Mobile site PhoneArena reports that Google’s customer support staff let the date slip to a reader during a text conversation. Expect the operating system, also known as Android Q, to hit Google’s Pixel phones first before rolling out to other models. It will include a range of privacy and security improvements that should keep Android users a little safer.


Some of the most important privacy are those that stop applications and advertisers knowing more about your phone. Android 10 will now make apps transmit a randomised MAC address (this is a unique identifier for the network hardware in your phone) and also requires extra permissions to access the phone’s International Mobile Equipment Identity (IMEI) and serial numbers, both of which uniquely identify the device.

Google has also taken steps to protect information about how you interact with your contacts. When you grant an app access to your contacts, Android will no longer provide it with ‘affinity information’, which orders your contact data according to who you interact with most.

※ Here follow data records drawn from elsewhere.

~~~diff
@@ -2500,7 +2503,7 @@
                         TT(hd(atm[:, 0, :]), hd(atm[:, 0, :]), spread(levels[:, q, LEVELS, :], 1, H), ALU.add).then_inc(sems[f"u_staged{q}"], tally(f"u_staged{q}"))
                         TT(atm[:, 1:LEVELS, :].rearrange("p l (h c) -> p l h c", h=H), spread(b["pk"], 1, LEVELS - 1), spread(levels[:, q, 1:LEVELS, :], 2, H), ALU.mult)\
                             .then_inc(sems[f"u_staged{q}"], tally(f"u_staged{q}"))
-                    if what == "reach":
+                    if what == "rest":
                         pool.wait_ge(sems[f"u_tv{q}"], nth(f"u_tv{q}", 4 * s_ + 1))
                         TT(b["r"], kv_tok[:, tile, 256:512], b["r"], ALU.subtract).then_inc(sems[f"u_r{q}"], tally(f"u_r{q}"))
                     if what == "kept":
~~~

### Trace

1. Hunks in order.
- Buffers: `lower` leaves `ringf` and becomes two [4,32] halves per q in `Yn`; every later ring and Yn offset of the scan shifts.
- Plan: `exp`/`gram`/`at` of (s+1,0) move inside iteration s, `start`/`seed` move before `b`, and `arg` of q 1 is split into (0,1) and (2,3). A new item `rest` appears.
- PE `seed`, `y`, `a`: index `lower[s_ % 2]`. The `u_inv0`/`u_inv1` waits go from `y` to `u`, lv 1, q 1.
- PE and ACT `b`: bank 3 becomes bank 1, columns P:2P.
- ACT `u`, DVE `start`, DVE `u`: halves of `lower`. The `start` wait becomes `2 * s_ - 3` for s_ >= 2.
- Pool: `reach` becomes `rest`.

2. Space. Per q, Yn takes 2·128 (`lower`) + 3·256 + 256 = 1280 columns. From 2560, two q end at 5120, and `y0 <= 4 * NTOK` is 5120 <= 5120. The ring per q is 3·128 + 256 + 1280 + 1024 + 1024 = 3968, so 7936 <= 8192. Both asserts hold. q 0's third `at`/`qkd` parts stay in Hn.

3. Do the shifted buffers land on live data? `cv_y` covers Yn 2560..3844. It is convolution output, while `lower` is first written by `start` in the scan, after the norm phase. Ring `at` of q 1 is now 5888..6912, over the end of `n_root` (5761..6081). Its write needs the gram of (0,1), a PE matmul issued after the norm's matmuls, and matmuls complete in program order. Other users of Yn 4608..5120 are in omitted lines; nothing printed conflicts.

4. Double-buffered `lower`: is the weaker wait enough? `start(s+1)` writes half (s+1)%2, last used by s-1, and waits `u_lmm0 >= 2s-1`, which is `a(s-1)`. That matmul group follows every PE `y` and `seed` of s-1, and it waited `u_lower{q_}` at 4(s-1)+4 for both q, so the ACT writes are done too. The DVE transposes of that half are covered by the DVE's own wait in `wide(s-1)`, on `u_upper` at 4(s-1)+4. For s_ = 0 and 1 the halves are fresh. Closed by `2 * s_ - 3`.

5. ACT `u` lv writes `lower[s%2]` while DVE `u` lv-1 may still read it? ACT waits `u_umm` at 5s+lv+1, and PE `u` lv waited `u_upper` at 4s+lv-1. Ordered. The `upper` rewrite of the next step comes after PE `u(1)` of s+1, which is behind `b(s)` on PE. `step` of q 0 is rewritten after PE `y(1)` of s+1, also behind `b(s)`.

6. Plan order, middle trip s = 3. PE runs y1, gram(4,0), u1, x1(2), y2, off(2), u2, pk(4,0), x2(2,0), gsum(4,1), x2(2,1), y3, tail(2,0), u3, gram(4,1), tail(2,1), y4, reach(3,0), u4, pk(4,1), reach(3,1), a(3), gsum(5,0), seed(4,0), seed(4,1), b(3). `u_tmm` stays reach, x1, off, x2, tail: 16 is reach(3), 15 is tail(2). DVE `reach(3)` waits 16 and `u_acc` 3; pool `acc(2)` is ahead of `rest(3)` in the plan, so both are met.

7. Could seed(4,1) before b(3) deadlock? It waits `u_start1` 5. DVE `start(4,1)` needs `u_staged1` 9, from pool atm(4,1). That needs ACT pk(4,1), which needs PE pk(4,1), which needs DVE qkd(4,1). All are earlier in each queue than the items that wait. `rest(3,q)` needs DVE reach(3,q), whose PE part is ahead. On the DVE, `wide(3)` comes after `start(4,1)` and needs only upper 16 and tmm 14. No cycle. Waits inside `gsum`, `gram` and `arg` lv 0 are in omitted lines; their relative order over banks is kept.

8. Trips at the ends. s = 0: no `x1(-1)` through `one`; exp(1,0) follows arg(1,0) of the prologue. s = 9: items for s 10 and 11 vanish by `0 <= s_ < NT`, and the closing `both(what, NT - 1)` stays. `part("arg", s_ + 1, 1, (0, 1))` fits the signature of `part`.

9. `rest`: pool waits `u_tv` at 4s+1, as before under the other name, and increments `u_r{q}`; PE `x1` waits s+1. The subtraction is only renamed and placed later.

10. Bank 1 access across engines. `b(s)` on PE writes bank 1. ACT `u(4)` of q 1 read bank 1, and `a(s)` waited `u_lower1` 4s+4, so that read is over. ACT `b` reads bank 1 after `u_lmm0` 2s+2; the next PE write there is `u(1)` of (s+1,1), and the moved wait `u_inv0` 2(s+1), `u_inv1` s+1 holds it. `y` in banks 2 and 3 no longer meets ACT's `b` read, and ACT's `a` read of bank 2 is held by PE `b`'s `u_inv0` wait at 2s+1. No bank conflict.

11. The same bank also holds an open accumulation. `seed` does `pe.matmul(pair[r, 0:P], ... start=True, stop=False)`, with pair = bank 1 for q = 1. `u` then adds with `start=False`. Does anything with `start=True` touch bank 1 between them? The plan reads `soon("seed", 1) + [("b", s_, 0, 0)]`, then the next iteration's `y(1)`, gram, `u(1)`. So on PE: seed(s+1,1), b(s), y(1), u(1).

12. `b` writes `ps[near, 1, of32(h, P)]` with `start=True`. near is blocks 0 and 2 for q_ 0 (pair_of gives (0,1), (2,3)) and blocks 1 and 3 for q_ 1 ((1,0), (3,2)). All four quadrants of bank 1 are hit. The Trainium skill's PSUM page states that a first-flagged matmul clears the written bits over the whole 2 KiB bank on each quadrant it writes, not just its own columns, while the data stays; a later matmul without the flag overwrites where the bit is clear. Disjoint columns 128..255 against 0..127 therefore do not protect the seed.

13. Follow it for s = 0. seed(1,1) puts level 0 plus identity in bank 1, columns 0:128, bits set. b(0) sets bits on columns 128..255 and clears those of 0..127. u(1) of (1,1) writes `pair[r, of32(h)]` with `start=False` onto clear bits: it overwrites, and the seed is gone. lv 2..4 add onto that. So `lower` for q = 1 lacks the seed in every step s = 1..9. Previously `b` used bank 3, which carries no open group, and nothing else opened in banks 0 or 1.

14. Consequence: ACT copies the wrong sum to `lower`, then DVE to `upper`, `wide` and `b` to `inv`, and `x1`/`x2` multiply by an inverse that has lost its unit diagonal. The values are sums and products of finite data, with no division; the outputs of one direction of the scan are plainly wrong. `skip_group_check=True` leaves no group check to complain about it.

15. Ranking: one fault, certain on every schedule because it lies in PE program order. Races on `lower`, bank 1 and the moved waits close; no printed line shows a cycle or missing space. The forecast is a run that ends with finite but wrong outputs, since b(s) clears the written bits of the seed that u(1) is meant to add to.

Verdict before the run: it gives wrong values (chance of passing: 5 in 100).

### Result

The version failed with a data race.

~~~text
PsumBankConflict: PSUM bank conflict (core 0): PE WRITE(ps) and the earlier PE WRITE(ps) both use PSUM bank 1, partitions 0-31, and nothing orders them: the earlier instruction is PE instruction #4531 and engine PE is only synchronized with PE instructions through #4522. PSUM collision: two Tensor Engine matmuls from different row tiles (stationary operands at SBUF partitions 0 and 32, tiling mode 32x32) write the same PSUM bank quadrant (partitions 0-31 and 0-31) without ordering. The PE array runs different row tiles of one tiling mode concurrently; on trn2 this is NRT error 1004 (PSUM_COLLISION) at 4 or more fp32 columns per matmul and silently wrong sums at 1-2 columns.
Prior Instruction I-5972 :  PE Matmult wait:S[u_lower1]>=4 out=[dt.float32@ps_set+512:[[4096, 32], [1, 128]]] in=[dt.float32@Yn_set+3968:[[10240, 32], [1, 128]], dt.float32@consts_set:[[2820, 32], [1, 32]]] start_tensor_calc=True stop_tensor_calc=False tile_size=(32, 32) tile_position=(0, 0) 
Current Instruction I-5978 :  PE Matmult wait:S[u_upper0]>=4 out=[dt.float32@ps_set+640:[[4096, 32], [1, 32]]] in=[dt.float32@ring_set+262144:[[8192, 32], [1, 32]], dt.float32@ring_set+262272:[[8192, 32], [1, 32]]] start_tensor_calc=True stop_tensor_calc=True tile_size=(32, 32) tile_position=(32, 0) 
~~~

Mark that one in the “wait, what? It did that?” file.

One of the other significant privacy enhancements is control over how an app accesses a phone’s location. A new dialog will let users choose whether apps can access location at all times, or only when running in the foreground. Google is playing catch-up here, as iOS already does this.

What about those apps that snoop on location data using other means, such as looking at Wi-Fi access points or checking folders for location data that other apps have left? The new version of Android will require specific fine location permissions for apps accessing selected Wi-Fi, telephony, and Bluetooth functions. It also has a new feature called scoped storage, which restricts an app’s access to files on external storage, only giving it access to its specific directory and media types.

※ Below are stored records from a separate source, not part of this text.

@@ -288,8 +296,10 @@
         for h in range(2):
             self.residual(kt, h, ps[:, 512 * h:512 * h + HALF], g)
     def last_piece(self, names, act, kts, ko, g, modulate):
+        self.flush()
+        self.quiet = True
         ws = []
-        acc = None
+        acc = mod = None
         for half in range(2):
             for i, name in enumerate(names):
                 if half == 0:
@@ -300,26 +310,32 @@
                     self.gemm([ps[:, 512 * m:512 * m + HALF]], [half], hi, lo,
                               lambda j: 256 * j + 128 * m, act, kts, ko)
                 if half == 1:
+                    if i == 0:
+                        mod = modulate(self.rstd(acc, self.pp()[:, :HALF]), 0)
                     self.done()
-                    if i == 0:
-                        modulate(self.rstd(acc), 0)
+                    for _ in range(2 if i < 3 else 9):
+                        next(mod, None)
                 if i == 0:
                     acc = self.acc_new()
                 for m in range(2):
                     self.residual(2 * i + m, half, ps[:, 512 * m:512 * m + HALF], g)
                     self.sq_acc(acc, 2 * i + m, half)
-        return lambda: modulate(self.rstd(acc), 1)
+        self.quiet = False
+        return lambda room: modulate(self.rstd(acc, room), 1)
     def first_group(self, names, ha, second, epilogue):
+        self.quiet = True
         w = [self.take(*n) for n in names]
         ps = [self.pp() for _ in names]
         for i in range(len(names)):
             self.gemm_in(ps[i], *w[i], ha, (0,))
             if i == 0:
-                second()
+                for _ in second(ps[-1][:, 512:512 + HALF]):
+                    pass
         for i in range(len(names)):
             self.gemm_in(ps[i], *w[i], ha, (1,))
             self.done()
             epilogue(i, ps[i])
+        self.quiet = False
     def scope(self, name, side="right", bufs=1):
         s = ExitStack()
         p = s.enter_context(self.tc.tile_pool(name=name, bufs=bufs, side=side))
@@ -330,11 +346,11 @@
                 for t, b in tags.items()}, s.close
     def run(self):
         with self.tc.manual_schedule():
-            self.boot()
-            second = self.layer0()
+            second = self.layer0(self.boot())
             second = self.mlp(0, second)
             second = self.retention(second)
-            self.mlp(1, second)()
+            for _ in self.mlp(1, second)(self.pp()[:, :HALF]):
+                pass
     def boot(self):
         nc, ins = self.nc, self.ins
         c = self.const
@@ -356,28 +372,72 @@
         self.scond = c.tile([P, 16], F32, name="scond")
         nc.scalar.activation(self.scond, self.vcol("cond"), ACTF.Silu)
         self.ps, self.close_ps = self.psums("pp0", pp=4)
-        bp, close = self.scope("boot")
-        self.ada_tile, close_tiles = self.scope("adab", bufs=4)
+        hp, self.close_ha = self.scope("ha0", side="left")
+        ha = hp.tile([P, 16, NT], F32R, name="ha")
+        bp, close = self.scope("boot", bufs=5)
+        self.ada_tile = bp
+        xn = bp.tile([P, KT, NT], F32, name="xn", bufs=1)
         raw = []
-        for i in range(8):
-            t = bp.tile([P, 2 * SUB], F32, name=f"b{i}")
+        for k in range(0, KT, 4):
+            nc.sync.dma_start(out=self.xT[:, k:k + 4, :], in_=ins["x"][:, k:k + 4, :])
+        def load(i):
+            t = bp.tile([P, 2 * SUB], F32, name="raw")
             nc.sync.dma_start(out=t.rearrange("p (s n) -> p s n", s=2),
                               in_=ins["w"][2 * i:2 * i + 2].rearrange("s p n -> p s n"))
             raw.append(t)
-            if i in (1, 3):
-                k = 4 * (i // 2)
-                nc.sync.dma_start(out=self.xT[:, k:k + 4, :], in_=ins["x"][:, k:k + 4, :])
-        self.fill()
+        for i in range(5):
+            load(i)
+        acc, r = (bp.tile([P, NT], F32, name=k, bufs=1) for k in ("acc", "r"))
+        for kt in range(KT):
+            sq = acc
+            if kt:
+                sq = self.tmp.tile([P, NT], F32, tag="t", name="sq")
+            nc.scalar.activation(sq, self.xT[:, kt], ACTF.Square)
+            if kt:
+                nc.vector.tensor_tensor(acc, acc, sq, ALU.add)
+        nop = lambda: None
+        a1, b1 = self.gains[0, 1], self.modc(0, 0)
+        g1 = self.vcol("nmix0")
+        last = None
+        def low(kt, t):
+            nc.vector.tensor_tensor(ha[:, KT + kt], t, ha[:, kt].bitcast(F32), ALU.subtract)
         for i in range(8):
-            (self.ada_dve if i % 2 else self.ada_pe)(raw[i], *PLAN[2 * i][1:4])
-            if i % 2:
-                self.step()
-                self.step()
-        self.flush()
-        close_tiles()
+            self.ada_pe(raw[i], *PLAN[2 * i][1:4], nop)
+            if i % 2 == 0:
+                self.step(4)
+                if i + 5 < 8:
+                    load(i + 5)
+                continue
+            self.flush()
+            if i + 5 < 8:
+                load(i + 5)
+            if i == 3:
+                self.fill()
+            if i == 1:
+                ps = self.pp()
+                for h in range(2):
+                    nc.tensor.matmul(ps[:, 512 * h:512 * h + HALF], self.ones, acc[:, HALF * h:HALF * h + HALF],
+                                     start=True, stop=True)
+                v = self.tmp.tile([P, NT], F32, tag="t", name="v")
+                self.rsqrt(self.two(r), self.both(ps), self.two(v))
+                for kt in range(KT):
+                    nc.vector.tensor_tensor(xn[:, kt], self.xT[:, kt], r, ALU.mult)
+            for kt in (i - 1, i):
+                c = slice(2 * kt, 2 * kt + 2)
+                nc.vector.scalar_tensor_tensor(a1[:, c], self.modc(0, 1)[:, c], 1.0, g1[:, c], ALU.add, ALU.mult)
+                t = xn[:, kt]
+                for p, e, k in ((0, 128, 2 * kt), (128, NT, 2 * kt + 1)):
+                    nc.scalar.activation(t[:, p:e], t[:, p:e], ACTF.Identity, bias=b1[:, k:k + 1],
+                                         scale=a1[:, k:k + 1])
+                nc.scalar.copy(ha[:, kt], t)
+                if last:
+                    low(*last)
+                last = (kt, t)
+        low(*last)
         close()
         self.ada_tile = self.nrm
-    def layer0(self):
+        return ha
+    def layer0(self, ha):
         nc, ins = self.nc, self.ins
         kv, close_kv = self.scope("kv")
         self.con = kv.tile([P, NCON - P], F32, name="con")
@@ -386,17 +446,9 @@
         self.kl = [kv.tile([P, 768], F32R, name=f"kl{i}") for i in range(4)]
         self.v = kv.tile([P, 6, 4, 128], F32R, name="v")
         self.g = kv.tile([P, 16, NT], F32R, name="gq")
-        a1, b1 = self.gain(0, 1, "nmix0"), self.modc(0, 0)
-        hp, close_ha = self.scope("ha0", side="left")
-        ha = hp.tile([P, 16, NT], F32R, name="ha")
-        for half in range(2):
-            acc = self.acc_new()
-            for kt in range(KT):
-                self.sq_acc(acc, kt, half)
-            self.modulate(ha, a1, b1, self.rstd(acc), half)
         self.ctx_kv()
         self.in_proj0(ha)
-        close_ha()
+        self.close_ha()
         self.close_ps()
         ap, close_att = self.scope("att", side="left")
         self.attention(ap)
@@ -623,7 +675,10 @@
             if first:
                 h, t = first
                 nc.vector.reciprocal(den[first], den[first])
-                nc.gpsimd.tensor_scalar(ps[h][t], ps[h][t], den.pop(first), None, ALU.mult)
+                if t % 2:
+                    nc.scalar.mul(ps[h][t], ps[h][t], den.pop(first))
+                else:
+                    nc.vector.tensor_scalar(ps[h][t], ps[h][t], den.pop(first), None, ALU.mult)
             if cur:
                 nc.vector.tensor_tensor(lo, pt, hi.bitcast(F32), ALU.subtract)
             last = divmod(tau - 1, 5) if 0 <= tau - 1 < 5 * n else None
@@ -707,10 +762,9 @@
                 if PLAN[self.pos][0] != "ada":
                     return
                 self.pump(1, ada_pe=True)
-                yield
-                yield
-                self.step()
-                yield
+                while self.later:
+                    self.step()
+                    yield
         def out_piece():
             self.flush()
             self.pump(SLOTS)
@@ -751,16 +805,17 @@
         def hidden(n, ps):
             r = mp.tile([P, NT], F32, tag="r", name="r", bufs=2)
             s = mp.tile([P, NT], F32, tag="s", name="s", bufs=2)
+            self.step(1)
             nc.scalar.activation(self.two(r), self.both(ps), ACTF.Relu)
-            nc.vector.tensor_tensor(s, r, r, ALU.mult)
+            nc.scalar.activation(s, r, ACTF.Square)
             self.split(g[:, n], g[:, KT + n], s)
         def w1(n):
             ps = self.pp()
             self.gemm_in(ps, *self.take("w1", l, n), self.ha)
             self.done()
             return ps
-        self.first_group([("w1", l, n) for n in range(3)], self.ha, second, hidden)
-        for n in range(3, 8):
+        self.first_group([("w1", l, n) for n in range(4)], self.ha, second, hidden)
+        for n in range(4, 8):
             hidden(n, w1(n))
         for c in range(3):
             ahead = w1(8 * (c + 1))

Google has obviously been listening to researchers who discovered that a phone’s sensors could implicitly reveal details about its user. Android Q will introduce a new version of its ACTIVITY_RECOGNITON permission for apps that look at physical activity, like step count.

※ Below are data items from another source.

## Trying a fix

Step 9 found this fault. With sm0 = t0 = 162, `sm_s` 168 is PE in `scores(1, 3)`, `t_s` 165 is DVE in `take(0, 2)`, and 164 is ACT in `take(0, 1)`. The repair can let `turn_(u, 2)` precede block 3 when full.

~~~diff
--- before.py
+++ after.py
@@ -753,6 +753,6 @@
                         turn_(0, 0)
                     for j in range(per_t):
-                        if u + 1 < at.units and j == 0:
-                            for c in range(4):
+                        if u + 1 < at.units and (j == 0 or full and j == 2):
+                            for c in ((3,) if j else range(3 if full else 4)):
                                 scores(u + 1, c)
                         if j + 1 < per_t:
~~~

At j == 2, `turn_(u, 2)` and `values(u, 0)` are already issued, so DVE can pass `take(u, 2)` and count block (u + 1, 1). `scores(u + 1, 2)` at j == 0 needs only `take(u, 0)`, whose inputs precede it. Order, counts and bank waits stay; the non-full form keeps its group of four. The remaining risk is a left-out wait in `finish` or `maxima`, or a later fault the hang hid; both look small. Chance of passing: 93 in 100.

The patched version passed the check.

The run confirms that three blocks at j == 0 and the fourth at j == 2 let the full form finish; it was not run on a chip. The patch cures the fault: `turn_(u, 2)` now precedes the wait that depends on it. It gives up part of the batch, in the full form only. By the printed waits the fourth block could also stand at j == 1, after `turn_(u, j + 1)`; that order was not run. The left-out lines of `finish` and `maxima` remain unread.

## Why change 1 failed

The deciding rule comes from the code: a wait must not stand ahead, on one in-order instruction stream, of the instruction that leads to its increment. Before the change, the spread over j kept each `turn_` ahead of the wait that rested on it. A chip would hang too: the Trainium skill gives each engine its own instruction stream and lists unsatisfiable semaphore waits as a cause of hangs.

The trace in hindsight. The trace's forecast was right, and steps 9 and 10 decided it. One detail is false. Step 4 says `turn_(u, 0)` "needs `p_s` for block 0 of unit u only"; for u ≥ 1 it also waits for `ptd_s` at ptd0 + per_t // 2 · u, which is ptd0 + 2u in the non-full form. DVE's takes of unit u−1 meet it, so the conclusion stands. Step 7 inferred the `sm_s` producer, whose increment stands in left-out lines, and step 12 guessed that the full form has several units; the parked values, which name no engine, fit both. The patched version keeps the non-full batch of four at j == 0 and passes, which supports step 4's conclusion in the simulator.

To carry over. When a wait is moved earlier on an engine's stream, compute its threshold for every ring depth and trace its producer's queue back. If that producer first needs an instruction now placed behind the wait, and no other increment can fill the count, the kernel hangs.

Other privacy enhancements include restrictions on when apps can start in the background, and the OS will also stop apps from silently accessing the device’s screen.

Biometric authentication

Google is also rolling out several security enhancements to complement the privacy features in Android 10. The new version of the OS will feature better support for biometric authentication. It will include two modes, explicit and implicit, which developers can use to remove friction from the authentication process.